▶ **RECORD EXCERPTS**:
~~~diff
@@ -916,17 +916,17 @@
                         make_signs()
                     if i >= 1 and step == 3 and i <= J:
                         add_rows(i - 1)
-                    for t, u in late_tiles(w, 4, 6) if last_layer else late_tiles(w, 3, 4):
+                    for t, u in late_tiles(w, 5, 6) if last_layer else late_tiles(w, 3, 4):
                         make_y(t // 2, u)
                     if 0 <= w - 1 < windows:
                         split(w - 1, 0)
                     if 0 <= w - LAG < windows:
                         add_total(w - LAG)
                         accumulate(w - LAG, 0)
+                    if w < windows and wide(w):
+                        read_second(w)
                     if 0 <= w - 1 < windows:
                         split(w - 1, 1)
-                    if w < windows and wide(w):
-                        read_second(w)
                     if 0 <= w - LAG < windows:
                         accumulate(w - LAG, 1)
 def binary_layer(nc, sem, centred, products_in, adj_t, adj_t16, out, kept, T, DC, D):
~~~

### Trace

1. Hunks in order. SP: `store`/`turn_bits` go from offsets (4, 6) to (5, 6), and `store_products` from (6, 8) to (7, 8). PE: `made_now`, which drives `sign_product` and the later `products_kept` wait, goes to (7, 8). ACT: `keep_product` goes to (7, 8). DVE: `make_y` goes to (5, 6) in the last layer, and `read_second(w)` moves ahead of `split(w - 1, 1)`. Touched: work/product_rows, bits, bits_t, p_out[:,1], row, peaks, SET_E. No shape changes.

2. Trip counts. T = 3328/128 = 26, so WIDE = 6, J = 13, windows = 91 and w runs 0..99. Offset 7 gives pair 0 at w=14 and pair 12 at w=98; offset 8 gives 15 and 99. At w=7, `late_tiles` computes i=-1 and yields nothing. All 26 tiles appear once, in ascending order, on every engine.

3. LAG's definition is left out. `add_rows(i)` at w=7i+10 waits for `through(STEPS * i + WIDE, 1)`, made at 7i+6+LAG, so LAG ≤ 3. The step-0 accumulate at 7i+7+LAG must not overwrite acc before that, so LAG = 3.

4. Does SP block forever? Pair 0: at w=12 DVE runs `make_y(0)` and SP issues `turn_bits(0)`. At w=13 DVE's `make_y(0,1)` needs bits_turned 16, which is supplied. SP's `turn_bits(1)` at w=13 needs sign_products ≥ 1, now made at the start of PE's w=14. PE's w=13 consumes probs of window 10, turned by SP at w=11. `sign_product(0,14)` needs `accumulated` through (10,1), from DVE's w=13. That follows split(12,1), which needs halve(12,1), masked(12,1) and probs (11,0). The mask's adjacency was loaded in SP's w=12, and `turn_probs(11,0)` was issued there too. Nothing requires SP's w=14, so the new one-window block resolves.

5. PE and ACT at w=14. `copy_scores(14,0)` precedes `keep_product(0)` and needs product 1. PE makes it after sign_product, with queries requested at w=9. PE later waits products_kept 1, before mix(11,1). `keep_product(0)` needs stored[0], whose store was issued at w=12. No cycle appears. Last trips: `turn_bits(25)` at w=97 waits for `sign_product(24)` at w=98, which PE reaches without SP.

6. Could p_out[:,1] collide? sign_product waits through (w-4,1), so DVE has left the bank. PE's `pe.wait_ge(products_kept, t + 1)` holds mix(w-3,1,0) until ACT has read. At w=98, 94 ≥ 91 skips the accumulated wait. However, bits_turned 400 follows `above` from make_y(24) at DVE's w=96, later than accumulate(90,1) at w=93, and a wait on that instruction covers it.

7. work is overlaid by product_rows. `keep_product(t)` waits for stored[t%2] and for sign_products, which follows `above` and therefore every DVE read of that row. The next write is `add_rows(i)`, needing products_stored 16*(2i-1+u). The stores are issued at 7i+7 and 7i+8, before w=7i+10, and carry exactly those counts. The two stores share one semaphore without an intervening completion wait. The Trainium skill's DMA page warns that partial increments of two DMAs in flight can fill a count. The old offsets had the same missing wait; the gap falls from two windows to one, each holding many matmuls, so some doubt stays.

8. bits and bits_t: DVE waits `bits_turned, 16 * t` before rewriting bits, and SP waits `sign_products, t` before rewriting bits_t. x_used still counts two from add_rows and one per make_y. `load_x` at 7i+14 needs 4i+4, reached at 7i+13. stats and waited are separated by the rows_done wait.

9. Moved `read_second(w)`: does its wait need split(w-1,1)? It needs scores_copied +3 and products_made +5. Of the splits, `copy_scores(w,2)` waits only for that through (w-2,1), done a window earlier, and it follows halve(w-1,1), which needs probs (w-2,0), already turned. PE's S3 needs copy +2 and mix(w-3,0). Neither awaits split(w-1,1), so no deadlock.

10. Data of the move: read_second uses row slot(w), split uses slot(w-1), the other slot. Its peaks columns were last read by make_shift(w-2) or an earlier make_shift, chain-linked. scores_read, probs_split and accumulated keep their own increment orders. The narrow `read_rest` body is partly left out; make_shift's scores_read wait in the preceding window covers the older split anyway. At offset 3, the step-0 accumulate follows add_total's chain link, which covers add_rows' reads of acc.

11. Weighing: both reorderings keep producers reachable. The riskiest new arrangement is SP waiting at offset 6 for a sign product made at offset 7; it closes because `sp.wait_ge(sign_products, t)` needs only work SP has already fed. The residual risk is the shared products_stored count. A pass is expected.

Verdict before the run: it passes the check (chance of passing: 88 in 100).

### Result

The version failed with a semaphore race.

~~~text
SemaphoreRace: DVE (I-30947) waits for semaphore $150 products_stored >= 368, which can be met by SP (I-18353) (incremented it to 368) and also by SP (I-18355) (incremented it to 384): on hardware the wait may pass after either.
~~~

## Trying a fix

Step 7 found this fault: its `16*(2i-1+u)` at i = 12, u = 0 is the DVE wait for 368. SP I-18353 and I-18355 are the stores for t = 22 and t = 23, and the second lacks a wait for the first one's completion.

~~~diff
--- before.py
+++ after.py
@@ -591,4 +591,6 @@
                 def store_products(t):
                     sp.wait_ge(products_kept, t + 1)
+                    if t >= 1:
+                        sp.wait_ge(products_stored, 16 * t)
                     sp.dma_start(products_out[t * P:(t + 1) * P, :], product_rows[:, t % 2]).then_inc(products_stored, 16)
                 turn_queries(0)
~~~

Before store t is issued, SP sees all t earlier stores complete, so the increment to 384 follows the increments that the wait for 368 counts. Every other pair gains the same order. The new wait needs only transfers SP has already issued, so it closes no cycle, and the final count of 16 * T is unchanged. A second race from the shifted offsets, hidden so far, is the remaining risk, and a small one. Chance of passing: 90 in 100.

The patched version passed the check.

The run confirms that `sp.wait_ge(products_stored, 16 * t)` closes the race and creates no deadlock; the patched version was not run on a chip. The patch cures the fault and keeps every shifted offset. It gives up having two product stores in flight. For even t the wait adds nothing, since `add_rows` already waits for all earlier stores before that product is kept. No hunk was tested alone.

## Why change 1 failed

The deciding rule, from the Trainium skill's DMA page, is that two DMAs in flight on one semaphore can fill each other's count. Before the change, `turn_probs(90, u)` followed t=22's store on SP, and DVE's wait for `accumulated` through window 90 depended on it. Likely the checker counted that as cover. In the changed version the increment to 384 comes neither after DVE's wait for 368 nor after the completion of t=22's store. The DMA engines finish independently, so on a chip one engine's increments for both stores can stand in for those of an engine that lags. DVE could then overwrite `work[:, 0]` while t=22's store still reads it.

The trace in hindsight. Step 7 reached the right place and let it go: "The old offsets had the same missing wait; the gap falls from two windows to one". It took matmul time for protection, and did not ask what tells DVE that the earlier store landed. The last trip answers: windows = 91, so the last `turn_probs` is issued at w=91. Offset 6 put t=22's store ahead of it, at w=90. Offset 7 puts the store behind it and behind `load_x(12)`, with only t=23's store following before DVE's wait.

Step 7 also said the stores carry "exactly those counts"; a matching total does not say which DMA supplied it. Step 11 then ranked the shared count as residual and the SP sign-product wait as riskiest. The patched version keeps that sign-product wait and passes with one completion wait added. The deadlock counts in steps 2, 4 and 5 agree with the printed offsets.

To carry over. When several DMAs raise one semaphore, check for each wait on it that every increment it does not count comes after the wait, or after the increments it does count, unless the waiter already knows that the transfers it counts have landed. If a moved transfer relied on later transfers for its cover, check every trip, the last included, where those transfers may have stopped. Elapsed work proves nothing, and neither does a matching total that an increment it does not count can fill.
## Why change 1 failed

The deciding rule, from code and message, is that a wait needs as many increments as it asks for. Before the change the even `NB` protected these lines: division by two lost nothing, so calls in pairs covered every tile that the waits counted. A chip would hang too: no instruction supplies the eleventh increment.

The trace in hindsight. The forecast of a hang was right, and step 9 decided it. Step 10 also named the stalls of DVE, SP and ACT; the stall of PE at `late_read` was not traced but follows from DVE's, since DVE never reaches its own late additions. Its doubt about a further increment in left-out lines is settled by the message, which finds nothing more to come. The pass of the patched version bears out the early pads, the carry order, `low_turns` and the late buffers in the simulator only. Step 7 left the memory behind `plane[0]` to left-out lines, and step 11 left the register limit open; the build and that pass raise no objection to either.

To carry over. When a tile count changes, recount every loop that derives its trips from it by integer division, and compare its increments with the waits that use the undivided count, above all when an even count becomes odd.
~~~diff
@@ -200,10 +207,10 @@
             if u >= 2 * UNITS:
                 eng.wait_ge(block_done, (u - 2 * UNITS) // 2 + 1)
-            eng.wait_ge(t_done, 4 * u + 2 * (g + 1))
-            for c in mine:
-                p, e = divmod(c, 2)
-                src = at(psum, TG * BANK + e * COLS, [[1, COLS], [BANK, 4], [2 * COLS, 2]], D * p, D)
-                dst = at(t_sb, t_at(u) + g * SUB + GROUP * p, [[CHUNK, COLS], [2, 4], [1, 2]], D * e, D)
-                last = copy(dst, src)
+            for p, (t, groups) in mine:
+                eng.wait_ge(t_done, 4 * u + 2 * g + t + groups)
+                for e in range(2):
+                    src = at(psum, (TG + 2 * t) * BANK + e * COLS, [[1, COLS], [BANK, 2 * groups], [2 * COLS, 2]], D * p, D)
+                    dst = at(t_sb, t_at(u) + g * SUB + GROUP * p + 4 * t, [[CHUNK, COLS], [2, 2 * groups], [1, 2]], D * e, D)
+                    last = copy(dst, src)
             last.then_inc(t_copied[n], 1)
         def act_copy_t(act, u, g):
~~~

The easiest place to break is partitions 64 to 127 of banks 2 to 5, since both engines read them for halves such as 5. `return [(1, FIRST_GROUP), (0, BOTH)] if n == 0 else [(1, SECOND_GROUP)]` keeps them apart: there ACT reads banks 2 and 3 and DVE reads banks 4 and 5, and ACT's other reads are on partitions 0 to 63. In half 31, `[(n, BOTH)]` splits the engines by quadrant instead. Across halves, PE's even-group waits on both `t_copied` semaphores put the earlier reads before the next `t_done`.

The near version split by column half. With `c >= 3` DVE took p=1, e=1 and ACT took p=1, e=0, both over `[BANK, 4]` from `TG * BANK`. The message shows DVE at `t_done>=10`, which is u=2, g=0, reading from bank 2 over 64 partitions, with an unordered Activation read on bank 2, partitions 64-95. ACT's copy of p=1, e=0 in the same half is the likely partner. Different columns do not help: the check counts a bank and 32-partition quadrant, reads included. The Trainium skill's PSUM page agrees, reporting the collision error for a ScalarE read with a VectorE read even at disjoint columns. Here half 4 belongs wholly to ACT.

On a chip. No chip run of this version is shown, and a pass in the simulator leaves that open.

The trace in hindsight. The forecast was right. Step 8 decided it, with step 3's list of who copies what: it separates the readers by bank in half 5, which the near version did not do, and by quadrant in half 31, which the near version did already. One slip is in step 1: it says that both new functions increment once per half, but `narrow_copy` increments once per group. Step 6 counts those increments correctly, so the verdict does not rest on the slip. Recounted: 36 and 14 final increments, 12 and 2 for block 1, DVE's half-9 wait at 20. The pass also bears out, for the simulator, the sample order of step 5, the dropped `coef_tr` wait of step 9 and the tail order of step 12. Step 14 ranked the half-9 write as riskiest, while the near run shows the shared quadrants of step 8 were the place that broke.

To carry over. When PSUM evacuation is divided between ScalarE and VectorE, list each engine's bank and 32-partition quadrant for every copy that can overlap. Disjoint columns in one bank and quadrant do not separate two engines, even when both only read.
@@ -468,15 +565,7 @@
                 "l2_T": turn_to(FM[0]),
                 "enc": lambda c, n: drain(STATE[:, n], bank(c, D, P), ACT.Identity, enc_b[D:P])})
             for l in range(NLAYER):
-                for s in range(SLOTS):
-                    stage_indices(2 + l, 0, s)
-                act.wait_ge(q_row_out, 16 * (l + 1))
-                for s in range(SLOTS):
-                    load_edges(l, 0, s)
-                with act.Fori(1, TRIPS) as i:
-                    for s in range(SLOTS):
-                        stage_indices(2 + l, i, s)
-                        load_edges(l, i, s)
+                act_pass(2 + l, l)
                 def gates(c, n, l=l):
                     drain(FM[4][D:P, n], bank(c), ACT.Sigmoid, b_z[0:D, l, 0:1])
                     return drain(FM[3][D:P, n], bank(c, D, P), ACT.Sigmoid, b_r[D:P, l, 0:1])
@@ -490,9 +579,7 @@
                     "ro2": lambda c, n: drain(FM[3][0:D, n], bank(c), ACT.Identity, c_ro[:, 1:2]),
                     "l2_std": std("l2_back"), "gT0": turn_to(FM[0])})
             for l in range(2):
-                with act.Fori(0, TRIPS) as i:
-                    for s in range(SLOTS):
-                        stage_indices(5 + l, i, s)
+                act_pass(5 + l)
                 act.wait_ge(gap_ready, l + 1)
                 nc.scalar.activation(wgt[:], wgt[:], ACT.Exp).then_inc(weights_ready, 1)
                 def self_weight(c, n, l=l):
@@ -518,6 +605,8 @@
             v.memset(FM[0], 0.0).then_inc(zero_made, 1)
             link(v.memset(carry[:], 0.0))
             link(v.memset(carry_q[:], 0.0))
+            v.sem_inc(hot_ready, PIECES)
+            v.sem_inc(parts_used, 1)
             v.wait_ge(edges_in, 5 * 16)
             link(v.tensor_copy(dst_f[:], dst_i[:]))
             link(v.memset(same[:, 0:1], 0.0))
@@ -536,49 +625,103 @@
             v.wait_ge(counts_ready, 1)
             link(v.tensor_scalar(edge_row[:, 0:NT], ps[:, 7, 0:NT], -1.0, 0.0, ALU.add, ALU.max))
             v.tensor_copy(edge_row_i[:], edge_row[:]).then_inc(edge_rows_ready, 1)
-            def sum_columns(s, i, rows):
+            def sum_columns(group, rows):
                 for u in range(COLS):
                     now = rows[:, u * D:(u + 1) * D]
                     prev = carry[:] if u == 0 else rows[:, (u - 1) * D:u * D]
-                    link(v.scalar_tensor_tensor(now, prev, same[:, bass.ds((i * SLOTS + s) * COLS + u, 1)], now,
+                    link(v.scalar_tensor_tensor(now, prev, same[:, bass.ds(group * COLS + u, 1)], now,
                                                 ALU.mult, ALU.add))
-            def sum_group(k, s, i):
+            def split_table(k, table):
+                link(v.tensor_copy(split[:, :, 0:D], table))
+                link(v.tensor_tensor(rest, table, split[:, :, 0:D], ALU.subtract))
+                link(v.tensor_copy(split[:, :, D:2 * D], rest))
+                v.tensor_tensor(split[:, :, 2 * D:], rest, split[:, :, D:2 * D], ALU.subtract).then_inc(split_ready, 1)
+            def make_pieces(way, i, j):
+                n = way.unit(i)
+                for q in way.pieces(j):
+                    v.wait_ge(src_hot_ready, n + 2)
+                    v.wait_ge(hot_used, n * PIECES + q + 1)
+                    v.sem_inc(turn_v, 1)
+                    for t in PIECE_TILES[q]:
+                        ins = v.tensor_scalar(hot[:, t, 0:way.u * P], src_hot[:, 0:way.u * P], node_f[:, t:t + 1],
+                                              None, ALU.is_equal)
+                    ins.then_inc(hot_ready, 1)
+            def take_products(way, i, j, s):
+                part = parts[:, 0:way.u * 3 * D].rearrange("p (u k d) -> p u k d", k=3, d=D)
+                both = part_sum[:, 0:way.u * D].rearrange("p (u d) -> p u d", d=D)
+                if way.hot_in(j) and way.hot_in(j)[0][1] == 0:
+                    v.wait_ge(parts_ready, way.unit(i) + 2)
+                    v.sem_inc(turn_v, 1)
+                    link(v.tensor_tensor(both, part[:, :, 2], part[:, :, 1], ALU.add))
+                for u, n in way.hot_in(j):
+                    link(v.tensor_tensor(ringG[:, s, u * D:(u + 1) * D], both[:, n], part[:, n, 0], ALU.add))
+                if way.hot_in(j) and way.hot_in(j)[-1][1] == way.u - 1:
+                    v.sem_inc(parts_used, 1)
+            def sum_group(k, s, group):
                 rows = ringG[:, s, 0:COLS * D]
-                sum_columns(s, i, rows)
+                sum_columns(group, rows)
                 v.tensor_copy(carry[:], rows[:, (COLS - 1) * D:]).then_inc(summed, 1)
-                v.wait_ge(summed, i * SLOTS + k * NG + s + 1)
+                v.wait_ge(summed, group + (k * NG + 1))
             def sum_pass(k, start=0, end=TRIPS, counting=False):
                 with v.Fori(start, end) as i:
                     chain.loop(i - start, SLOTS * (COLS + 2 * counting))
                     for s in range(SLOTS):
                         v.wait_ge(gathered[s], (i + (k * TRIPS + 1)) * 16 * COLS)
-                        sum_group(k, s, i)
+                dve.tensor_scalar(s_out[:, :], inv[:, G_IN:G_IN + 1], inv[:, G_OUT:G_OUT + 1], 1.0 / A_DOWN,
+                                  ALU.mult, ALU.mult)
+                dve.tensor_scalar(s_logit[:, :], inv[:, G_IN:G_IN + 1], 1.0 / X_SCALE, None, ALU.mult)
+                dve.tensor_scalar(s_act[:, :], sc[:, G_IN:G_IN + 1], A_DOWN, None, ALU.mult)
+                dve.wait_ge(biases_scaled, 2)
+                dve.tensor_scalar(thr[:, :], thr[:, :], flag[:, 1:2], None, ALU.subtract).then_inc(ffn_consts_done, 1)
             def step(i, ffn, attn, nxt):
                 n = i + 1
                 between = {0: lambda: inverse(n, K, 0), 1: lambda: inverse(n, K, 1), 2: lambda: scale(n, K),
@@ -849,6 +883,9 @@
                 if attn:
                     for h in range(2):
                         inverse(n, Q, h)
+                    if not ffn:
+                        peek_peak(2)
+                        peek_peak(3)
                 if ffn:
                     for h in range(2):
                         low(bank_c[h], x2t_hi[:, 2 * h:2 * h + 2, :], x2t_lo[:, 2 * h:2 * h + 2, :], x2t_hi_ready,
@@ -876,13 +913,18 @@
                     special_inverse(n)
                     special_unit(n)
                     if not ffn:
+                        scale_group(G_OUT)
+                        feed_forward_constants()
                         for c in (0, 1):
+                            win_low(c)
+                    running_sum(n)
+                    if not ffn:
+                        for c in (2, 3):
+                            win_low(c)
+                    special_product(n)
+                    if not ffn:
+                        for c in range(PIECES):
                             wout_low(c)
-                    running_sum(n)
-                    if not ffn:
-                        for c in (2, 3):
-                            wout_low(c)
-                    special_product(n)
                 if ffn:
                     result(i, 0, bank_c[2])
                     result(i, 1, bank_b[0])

▶ **EXERCISE INSTRUCTIONS**:
Taking the entries above, write out exactly the lines starting with the line containing "5. PE and ACT" and going on through the line containing "7. work is overlaid", both included, and nothing else.

▶ **RESULT**:
5. PE and ACT at w=14. `copy_scores(14,0)` precedes `keep_product(0)` and needs product 1. PE makes it after sign_product, with queries requested at w=9. PE later waits products_kept 1, before mix(11,1). `keep_product(0)` needs stored[0], whose store was issued at w=12. No cycle appears. Last trips: `turn_bits(25)` at w=97 waits for `sign_product(24)` at w=98, which PE reaches without SP.

6. Could p_out[:,1] collide? sign_product waits through (w-4,1), so DVE has left the bank. PE's `pe.wait_ge(products_kept, t + 1)` holds mix(w-3,1,0) until ACT has read. At w=98, 94 ≥ 91 skips the accumulated wait. However, bits_turned 400 follows `above` from make_y(24) at DVE's w=96, later than accumulate(90,1) at w=93, and a wait on that instruction covers it.

7. work is overlaid by product_rows. `keep_product(t)` waits for stored[t%2] and for sign_products, which follows `above` and therefore every DVE read of that row. The next write is `add_rows(i)`, needing products_stored 16*(2i-1+u). The stores are issued at 7i+7 and 7i+8, before w=7i+10, and carry exactly those counts. The two stores share one semaphore without an intervening completion wait. The Trainium skill's DMA page warns that partial increments of two DMAs in flight can fill a count. The old offsets had the same missing wait; the gap falls from two windows to one, each holding many matmuls, so some doubt stays.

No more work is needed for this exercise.